= Nath Yogi =

Nath Yogi is a Shaivism-related group of monks which emerged around the 13th century. They are sometimes called Jogi or simply Yogi, and are known for a variety of siddha yoga practices.

== History ==

The yogis were primarily associated with the Yogic-traditions promoted by the great Natha Sampradaya saints, e.g. Matsyendranath, Gorakshanath, Chauranginath etc. Hatha yoga is considered as the prominent part of those traditions promoted by these great Nath masters. The Nath Sampradaya is considered as a development of the earlier Siddha or Avadhuta Sampradaya, an ancient lineage of spiritual masters. The Nath yogis are classical followers of Shaivism; it was not a caste it is followed by different communities it was a sect within Hindu religion.

In 1567, Jogis (Giris) and Sannyasi (Puris) battled each other as detailed in the Tabaqat-i-Akbari, both are 2 of the 10 akharas (orders) of Dashanami Sampradaya. Puris were outnumbered by 200 to 500 by Jogis, Akbar asked his soldiers to smear ash and join Puris to help them, this led to the victory of Puris.

== Organization ==
The Nath tradition is a syncretic Yoga and Vedanta schools of Hindu philosophy based Shaiva tradition, that reveres Shiva and Dattatreya. Its founding is attributed to the ideas of Matsyendranath and Gorakshanath, developed further with an additional seven other Siddha Yoga Gurus called "Naths" (literally, lords). The Nath Yogi sampradaya and monastic organizations grew starting with the 13th century, with its matha headquarters in Gorakhpur, Uttar Pradesh. Many of their mathas are found in the northern, central and western states of India particularly in the Himalayas, but archeological inscriptions suggest their mathas existed in south India as well. The early Nath monks received endowments in Karnataka, for example, between the 10th and 13th century, which later became a temple and Shaiva matha hub for them near Mangalore. The Kadri matha, for instance, is one of the legendary monasteries in the Nath tradition which attracted converts from Buddhism and infusion of Buddhist ideas into Shaivism.

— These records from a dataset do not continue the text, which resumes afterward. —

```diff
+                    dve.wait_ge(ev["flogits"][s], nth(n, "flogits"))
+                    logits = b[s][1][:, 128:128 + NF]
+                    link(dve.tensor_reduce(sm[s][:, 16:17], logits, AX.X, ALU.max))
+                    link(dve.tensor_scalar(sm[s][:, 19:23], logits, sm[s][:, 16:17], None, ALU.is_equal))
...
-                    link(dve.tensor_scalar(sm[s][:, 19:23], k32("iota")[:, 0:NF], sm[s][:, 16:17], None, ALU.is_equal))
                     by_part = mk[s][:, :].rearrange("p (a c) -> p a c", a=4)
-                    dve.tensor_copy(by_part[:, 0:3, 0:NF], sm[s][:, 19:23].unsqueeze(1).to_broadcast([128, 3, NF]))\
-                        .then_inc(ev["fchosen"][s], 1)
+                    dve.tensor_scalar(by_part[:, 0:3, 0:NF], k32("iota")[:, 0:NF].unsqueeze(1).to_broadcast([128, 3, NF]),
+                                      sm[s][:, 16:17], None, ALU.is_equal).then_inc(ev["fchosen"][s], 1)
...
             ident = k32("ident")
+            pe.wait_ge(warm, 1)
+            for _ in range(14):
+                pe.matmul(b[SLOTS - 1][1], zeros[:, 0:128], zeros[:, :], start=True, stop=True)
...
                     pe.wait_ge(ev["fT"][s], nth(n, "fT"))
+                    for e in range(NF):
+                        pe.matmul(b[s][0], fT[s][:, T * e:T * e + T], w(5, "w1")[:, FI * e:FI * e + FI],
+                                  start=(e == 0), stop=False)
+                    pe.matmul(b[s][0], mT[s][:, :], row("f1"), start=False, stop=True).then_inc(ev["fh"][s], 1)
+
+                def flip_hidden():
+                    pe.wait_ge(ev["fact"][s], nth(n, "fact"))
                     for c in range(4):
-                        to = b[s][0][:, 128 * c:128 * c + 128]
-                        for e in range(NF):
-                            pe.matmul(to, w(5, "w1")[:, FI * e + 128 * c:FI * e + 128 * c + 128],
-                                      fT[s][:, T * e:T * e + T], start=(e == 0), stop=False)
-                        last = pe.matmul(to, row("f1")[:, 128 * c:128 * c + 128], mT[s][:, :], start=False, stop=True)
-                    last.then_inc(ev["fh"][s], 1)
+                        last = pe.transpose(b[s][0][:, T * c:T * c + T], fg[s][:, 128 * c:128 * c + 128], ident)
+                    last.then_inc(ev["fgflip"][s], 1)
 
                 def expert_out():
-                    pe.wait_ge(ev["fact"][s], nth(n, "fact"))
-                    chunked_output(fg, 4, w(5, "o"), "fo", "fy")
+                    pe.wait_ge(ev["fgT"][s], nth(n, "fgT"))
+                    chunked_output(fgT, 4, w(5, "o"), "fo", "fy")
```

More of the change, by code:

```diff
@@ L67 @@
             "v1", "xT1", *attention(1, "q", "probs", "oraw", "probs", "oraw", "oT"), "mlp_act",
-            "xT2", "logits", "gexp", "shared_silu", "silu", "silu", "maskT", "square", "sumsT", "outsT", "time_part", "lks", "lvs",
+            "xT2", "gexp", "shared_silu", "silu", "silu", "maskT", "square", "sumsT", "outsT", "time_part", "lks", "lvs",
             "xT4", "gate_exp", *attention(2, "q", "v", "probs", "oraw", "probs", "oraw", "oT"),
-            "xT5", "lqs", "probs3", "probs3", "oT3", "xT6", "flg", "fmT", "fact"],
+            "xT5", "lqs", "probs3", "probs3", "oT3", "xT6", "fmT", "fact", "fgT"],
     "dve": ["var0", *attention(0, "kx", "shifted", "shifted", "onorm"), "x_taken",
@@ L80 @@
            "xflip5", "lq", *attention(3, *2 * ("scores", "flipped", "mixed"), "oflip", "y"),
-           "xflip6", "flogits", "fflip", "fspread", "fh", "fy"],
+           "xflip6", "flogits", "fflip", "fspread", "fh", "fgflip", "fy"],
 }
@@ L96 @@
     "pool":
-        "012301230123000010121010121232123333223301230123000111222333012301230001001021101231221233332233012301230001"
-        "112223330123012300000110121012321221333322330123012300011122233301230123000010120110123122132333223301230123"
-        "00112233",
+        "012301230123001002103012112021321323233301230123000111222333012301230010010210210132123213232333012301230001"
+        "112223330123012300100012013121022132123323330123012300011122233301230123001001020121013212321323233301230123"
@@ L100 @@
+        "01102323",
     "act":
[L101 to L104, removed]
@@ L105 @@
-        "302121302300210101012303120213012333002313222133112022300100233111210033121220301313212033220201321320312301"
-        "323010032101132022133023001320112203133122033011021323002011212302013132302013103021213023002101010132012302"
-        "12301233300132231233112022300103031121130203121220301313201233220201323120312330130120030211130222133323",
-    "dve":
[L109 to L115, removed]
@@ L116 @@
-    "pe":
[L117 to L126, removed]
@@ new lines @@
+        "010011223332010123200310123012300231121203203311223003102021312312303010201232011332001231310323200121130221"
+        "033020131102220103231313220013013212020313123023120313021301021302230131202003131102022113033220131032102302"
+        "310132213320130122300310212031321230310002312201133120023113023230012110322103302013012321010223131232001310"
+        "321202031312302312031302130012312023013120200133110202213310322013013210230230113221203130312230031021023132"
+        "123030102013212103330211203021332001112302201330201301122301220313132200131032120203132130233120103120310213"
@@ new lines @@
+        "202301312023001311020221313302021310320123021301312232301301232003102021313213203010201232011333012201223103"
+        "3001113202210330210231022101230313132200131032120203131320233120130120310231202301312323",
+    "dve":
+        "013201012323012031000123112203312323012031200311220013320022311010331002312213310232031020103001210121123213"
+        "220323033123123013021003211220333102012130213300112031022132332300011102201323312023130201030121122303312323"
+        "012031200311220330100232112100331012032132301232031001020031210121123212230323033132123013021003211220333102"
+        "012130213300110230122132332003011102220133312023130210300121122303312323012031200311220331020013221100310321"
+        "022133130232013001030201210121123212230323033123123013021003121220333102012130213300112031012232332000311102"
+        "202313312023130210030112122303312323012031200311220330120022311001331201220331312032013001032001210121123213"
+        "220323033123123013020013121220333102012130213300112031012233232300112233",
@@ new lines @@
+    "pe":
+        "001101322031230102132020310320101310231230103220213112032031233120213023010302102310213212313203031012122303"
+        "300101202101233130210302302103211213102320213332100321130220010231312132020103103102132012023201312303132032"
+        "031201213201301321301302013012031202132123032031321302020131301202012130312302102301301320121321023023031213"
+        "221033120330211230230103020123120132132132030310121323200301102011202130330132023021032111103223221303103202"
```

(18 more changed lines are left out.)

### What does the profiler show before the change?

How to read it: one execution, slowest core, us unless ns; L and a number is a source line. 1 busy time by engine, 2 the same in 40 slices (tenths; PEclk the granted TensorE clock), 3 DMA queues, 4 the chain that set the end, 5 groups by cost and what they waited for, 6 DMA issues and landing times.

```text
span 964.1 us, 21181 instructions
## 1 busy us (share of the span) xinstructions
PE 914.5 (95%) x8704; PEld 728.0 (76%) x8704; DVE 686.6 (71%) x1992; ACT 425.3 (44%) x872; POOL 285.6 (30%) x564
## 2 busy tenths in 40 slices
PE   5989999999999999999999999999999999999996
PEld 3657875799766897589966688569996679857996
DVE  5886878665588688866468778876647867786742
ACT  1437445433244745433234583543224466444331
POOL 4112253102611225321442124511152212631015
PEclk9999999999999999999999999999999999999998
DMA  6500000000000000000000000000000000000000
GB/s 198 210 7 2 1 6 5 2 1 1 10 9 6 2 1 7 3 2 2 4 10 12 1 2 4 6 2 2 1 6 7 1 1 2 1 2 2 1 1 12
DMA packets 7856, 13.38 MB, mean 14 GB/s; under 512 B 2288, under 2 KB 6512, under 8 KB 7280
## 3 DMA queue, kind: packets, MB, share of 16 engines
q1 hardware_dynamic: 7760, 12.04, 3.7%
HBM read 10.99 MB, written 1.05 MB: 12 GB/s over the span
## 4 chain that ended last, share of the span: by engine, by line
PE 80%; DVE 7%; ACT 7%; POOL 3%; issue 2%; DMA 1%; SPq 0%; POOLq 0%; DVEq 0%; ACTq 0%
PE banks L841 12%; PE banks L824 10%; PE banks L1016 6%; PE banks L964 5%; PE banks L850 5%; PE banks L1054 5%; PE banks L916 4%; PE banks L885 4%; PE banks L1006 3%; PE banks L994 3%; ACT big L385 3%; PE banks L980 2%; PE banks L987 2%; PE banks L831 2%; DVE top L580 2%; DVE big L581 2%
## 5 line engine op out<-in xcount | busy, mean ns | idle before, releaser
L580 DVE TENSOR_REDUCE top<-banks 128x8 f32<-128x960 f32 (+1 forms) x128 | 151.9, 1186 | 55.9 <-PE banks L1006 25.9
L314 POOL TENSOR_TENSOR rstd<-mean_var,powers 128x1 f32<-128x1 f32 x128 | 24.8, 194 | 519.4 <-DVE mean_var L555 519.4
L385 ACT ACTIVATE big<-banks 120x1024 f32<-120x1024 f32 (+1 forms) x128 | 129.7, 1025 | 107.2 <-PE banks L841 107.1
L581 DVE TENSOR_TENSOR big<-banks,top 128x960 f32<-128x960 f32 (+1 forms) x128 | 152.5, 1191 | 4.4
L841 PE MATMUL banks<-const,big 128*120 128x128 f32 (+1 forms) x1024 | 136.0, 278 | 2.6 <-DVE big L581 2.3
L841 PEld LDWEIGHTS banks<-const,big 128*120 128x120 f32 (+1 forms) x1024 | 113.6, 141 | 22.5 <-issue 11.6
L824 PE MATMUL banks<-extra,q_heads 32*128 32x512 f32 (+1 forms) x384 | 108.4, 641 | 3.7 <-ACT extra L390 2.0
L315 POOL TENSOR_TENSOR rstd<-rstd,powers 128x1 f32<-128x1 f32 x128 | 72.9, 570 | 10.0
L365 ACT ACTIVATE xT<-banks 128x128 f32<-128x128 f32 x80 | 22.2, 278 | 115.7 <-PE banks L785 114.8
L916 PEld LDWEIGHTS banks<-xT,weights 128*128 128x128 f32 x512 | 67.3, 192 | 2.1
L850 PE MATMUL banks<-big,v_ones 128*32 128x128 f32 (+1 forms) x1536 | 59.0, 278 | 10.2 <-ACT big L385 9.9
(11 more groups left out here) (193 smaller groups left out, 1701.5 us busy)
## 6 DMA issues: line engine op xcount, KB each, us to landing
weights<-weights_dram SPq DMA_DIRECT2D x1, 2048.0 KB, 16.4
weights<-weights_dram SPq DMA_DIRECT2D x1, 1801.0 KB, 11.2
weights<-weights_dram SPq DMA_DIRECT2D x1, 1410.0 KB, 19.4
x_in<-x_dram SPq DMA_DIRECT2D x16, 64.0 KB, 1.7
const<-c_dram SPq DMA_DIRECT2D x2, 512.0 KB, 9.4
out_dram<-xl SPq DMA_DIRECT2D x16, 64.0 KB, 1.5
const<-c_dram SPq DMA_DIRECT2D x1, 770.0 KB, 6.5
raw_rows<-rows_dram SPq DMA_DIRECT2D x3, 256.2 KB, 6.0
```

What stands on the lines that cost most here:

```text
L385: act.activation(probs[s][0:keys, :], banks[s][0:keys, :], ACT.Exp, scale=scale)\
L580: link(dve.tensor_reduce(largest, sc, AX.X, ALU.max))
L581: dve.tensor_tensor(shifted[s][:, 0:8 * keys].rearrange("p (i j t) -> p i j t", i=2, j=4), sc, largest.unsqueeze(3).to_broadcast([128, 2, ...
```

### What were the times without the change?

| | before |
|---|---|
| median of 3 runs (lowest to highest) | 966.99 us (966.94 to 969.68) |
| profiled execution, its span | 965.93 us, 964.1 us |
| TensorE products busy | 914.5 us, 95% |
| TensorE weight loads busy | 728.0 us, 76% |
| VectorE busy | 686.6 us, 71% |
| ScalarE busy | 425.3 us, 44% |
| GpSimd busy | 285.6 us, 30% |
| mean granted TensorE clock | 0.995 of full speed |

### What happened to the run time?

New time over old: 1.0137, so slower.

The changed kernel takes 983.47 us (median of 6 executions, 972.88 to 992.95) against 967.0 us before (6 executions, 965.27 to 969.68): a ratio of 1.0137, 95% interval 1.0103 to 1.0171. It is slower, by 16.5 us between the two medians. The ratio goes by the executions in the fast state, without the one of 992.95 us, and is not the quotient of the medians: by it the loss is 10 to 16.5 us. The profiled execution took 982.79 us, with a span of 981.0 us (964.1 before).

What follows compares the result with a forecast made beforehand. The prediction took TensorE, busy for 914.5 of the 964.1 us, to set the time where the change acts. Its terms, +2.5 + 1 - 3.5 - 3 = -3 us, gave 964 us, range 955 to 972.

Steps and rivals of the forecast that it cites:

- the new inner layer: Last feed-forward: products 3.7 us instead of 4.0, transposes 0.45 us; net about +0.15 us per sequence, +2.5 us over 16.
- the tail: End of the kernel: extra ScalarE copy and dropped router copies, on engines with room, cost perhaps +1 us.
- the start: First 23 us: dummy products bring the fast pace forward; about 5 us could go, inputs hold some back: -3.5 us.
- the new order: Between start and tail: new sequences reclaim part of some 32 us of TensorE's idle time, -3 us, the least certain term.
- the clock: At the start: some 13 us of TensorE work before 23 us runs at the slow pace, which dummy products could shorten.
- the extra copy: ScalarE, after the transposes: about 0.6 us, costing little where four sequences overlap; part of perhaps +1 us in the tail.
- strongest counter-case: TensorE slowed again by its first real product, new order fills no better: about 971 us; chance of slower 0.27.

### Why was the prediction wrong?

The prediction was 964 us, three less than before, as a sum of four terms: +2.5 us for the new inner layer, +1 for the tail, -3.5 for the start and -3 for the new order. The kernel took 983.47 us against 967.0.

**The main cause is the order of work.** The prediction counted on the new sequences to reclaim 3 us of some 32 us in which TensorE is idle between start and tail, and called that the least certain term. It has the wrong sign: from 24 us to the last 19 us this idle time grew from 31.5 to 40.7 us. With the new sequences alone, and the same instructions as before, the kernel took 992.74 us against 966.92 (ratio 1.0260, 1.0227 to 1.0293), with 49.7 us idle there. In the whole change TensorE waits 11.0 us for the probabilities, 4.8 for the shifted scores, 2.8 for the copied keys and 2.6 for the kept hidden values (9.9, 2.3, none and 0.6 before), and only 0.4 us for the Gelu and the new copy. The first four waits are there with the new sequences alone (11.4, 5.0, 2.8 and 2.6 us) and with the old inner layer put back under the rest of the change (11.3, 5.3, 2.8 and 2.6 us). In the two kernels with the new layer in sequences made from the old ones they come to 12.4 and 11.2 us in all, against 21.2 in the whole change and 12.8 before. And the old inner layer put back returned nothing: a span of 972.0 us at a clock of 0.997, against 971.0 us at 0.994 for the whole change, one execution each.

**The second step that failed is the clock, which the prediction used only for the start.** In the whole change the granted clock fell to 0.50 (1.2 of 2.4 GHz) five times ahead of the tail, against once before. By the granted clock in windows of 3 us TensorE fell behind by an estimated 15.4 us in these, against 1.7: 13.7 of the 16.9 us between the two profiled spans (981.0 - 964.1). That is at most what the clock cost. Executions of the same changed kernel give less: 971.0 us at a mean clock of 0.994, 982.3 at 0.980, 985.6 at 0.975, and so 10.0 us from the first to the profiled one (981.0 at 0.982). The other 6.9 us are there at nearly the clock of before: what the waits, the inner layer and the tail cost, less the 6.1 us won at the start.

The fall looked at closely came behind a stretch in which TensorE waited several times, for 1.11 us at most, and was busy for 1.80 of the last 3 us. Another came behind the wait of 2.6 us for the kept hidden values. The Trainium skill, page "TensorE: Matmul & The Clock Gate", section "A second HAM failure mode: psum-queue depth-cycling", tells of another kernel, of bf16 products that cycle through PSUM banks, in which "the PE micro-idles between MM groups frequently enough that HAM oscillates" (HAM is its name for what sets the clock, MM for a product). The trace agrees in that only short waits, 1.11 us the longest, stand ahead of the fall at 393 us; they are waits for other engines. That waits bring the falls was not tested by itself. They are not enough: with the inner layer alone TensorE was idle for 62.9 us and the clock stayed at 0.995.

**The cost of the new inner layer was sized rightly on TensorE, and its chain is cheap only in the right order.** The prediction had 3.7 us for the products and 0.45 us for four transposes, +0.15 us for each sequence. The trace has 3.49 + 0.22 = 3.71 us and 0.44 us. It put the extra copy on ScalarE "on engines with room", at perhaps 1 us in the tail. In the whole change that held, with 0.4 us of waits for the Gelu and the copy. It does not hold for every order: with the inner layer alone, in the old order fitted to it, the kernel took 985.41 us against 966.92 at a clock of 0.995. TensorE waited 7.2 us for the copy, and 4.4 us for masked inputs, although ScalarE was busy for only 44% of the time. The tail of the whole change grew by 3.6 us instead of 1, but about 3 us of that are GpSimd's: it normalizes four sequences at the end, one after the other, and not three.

Nath Shaiva monastic organization was one of those Hindu monk groups that militarized and took up arms following the Muslim conquest of India, to resist persecution. They were scorned and persecuted by Mughal Empire officials, and by social, cultural and religious elites. However, the Nath yogi monks have been very popular with the rural population in South Asia since medieval times.

The Nath tradition of Shaivism is credited with establishing numerous Shiva Hindu temples and monasteries, particularly in Gujarat, Maharashtra, Madhya Pradesh, Uttar Pradesh, Himachal Pradesh, north Bihar, and Nepal.

==Nath Yogi in Bengal==
Prior to independence, census statistics rarely included the caste name Nath or Nath Yogi. 19th-century British sources mentioned that castes known as jogis or jugis existed in Bengal. Some sources claim that Jogis held a low position during the 19th century. They appear to be particularly linked to failed ascetics and weavers who are often of lower status.
In the state of West Bengal they are classified as Other Backward Class under India's Reservation system.